Important Considerations

URLs make up a Cohesive Understandable System

For semantic URLs to be effective, they must be applied as a system to the bulk of an application. This means thinking of the underlying domain model first and how the application will grow before making the application available. The principles of Domain Driven Design (Wikipedia) apply, specifically establishing a Domain Model which uses a Ubiquitous Language that is shared between those who build an application and those who use it. There are many excellent articles online (and books!) to learn about this.
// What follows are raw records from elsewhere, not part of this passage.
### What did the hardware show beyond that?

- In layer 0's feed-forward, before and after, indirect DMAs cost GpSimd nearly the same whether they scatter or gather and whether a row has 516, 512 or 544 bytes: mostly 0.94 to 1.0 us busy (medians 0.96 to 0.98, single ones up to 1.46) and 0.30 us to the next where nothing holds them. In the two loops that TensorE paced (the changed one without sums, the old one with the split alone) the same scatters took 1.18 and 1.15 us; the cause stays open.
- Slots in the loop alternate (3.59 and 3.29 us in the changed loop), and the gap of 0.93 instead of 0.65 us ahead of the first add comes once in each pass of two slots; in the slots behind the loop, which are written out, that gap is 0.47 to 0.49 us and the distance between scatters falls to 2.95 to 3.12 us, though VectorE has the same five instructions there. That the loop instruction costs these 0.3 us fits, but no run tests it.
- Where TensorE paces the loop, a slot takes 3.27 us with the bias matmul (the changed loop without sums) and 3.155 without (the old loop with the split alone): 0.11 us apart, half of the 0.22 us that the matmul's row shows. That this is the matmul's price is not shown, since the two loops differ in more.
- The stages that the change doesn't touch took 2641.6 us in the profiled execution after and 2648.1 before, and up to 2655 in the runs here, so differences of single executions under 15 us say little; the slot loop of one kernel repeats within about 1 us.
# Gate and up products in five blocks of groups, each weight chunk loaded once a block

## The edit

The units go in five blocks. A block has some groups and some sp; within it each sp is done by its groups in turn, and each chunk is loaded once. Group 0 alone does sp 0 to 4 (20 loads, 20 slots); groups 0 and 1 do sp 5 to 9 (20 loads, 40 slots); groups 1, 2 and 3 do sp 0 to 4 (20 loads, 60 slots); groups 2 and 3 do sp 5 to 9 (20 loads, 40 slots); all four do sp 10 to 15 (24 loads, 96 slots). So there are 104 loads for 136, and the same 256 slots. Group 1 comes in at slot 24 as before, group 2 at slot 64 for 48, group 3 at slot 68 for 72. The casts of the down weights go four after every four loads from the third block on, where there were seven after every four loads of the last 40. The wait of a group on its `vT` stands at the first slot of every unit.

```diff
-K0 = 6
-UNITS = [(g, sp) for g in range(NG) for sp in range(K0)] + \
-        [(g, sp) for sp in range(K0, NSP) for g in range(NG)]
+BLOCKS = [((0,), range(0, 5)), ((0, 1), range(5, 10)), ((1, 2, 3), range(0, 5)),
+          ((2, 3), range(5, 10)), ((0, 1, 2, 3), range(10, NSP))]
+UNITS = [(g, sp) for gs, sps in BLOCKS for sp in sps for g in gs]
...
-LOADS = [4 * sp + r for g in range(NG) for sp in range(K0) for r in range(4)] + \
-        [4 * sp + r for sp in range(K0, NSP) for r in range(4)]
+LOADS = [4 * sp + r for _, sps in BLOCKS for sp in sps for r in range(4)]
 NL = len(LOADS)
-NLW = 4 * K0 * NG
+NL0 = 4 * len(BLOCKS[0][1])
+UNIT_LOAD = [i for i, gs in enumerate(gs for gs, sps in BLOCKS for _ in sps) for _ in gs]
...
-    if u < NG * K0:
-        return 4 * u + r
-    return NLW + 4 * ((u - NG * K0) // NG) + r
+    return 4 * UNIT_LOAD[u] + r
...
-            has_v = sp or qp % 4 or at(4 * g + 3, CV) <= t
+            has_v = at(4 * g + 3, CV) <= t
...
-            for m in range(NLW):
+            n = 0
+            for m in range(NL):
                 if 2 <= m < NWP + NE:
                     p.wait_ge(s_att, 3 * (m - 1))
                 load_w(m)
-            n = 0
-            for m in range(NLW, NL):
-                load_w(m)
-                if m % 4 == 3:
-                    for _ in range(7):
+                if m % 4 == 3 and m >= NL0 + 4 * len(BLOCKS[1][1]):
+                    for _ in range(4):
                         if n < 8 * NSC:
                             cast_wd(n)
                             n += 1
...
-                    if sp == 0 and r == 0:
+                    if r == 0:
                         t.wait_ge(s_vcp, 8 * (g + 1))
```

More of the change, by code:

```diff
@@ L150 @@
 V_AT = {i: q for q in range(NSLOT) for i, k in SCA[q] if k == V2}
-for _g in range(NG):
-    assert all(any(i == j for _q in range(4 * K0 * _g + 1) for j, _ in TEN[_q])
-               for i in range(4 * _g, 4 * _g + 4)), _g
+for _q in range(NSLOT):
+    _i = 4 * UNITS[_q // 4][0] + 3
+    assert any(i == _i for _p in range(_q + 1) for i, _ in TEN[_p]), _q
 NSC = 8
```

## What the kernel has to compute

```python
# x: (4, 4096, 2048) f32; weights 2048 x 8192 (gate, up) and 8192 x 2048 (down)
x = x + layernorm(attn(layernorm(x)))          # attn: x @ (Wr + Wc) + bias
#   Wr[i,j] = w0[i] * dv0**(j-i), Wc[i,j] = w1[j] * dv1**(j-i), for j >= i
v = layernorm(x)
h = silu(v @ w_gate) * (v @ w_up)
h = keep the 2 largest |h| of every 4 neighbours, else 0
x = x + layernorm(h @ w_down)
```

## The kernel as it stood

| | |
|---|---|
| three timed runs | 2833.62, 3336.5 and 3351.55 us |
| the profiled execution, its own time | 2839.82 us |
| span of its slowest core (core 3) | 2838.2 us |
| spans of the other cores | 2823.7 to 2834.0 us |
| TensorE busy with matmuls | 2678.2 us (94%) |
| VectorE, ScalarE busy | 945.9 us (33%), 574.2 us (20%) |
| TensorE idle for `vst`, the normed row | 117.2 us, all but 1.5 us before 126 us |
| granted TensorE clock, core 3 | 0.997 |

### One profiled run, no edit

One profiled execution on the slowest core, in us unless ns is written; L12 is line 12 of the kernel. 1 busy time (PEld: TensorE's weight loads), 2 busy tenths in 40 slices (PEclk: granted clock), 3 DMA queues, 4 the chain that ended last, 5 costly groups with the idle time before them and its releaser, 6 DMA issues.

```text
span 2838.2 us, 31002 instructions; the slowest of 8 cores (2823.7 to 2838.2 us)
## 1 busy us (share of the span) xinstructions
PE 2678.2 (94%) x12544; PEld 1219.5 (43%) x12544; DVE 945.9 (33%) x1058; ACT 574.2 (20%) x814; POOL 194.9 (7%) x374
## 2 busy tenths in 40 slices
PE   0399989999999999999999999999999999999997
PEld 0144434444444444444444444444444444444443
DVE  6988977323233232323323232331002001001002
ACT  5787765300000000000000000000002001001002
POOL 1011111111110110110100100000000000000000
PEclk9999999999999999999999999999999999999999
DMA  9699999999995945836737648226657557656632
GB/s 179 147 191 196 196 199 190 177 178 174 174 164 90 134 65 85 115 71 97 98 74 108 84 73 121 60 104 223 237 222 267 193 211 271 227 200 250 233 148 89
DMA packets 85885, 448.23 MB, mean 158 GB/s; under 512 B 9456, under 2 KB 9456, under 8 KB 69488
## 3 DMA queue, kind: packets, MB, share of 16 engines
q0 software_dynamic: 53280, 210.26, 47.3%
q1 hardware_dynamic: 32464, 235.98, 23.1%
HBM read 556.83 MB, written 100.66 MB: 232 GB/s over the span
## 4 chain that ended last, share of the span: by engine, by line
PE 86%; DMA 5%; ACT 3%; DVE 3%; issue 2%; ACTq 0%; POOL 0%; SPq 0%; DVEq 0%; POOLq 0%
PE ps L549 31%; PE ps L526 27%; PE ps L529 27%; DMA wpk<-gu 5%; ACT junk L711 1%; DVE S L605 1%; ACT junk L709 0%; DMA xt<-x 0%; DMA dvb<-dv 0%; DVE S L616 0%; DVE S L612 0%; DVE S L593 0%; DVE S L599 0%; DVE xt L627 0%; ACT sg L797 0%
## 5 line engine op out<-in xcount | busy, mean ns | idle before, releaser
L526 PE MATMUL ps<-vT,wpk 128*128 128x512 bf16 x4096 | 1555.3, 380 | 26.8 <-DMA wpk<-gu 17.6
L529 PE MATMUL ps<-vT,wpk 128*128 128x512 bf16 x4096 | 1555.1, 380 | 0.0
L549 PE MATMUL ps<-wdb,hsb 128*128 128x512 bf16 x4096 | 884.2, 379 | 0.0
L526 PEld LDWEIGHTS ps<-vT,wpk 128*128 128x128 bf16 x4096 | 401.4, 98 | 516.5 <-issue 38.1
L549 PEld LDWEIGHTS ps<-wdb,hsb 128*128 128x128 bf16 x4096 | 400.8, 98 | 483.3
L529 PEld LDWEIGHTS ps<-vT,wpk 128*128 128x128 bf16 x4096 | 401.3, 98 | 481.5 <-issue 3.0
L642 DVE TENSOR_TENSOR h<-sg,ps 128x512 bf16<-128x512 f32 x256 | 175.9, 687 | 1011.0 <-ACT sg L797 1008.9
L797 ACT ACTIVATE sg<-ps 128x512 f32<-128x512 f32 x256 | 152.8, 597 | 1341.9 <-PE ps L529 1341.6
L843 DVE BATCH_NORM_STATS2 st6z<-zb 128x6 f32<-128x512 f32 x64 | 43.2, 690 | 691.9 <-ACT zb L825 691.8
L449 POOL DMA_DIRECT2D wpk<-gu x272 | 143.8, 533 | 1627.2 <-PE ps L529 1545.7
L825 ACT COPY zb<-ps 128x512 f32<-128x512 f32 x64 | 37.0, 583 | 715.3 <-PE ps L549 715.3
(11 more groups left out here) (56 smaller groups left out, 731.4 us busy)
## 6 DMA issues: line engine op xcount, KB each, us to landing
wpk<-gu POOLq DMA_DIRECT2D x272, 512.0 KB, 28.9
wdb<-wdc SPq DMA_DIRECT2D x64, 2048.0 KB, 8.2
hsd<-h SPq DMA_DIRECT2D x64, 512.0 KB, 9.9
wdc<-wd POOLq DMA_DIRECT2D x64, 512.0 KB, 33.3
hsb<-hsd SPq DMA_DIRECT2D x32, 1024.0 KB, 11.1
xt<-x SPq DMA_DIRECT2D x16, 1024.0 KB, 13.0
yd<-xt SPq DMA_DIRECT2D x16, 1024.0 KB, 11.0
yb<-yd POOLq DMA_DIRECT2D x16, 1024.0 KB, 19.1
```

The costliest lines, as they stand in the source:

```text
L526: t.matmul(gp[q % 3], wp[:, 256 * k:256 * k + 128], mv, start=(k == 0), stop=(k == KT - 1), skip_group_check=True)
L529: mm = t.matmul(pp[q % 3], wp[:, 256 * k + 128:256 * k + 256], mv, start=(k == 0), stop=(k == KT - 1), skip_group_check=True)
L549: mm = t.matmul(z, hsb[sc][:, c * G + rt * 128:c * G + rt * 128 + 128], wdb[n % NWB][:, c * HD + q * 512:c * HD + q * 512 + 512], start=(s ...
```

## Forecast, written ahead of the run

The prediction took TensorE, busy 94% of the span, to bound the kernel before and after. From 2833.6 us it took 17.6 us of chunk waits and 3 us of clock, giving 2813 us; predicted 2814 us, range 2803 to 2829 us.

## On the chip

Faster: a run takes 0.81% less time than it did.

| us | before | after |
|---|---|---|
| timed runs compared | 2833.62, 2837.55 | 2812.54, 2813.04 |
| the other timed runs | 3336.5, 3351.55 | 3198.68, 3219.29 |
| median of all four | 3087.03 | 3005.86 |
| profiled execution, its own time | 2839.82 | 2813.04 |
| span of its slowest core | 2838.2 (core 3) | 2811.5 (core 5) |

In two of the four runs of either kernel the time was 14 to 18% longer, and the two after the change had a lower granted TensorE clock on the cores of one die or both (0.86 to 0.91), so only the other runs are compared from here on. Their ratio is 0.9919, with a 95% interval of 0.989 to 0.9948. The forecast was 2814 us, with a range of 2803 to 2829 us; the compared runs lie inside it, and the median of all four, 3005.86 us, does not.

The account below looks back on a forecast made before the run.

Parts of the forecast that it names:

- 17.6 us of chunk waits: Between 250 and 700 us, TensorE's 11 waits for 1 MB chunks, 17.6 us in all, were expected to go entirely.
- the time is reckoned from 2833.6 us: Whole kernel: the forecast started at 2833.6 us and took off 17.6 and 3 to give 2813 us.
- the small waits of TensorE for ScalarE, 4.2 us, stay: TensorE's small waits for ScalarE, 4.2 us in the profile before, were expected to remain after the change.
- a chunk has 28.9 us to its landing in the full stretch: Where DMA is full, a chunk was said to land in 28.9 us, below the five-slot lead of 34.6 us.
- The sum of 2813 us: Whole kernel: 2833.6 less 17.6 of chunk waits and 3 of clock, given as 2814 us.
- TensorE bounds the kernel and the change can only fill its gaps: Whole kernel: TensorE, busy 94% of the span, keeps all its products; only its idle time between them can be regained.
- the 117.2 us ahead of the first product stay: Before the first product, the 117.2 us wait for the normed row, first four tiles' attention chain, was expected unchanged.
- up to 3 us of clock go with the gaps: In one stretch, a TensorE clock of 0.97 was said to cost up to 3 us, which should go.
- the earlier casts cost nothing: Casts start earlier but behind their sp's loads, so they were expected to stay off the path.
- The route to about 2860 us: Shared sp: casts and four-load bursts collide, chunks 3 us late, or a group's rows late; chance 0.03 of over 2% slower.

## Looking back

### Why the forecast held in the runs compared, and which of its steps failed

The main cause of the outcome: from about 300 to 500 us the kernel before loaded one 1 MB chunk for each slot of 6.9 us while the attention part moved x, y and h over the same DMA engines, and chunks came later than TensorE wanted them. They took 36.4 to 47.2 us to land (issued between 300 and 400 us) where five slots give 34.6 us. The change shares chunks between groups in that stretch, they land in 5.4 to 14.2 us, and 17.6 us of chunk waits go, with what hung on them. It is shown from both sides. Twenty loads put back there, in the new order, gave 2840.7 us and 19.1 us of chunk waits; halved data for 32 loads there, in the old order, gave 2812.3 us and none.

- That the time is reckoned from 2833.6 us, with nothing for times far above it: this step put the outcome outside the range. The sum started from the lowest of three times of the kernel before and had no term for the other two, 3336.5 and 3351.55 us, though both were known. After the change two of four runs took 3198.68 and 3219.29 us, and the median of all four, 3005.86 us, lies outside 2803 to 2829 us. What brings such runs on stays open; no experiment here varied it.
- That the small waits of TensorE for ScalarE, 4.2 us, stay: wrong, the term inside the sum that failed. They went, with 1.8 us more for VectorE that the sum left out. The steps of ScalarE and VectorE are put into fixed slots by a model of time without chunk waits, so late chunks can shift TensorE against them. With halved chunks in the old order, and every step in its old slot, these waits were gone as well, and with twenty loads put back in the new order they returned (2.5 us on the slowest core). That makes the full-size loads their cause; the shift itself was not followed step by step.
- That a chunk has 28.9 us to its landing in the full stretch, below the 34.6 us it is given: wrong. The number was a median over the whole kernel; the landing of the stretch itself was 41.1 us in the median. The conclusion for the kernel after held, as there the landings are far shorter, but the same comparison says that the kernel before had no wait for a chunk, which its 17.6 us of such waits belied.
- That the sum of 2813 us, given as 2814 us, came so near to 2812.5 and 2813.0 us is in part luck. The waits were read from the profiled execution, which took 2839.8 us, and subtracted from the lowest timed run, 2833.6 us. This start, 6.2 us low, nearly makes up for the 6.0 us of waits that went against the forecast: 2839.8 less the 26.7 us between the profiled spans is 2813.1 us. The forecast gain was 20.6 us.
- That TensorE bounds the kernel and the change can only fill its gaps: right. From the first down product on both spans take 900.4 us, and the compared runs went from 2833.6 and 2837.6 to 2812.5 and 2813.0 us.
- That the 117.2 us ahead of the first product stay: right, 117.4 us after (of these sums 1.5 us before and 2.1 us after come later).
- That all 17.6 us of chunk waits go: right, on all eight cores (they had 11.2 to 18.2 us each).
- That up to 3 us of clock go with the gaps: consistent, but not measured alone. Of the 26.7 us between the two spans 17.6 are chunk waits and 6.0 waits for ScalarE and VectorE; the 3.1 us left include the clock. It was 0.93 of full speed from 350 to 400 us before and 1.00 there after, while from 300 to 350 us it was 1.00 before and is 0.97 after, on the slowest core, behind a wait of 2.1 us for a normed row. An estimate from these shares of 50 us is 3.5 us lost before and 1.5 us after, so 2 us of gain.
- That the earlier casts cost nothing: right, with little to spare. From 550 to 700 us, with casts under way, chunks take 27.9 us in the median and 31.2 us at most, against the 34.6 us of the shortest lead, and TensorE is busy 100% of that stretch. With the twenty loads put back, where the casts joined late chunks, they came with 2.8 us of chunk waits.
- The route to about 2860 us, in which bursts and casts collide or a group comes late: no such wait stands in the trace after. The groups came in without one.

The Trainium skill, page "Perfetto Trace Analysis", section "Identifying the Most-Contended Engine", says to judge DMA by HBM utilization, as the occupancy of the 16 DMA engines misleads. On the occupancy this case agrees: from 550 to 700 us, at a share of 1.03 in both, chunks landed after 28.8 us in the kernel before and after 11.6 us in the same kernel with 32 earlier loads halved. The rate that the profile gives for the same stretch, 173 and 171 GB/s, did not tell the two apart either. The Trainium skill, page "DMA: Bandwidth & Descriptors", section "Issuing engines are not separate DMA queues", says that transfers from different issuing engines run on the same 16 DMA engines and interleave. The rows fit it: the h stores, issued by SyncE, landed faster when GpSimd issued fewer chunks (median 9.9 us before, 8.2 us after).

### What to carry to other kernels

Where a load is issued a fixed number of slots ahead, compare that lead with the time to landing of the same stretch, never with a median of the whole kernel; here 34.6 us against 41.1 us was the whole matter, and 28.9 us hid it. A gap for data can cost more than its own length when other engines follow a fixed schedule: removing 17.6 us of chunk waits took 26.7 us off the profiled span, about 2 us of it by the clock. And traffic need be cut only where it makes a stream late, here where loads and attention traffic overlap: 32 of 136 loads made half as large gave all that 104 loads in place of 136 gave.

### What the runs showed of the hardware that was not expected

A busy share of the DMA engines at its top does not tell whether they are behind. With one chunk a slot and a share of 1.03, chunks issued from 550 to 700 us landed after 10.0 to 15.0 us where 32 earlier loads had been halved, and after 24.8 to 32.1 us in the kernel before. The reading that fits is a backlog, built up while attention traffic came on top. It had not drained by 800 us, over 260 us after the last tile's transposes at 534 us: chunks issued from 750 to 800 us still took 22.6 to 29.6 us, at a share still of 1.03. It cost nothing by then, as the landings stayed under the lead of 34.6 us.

Here’s has a good article on how to go about establishing such a Domain Model and Ubiquitous Language (thedomaindrivendesign.io).

URLs are an API Contract

The URL structure of an application must be treated as an API contract, such that breaking changes (changing the URL pattern(s)) are avoided when possible, and when needed (e.g. to align to ubiquitous language changes), the old URL routes are configured to redirect to the appropriate new URLs. Failure to do so will likely frustrate and alienate anyone who has built an integration by crosslinking into your application. Jakob Nielsen wrote about this being one of the top 10 web design mistakes back in 1999…

Users of applications expect to be able to share the URL they are currently viewing with others, and have them see the same content and state of the page as they are seeing. Seems simple, but many applications break this fundamental user experience expectation by failing to update the URL when the page state changes. Here are just a few examples:

After searching
After changing the active tab within a page
After opening a modal window within the page
After navigating to an entirely different page - this seems crazy, but it’s all too common in both Single Page Applications (SPAs) and server-generated HTML applications which use postbacks and server-state to track page-state changes.

Wrapping Up

Ensuring the URL structure of a web application is semantic can provide value to your users and increases the overall worth of the application itself. With anything of value, this too requires planning and work. However, in the process of establishing Semantic URLs you’ll be laying the groundwork for more effective application design and development by better understanding the Domain Model and rallying around a single Ubiquitous Language. Maybe they’re not such a lot of work afterall, looking at the potential payout?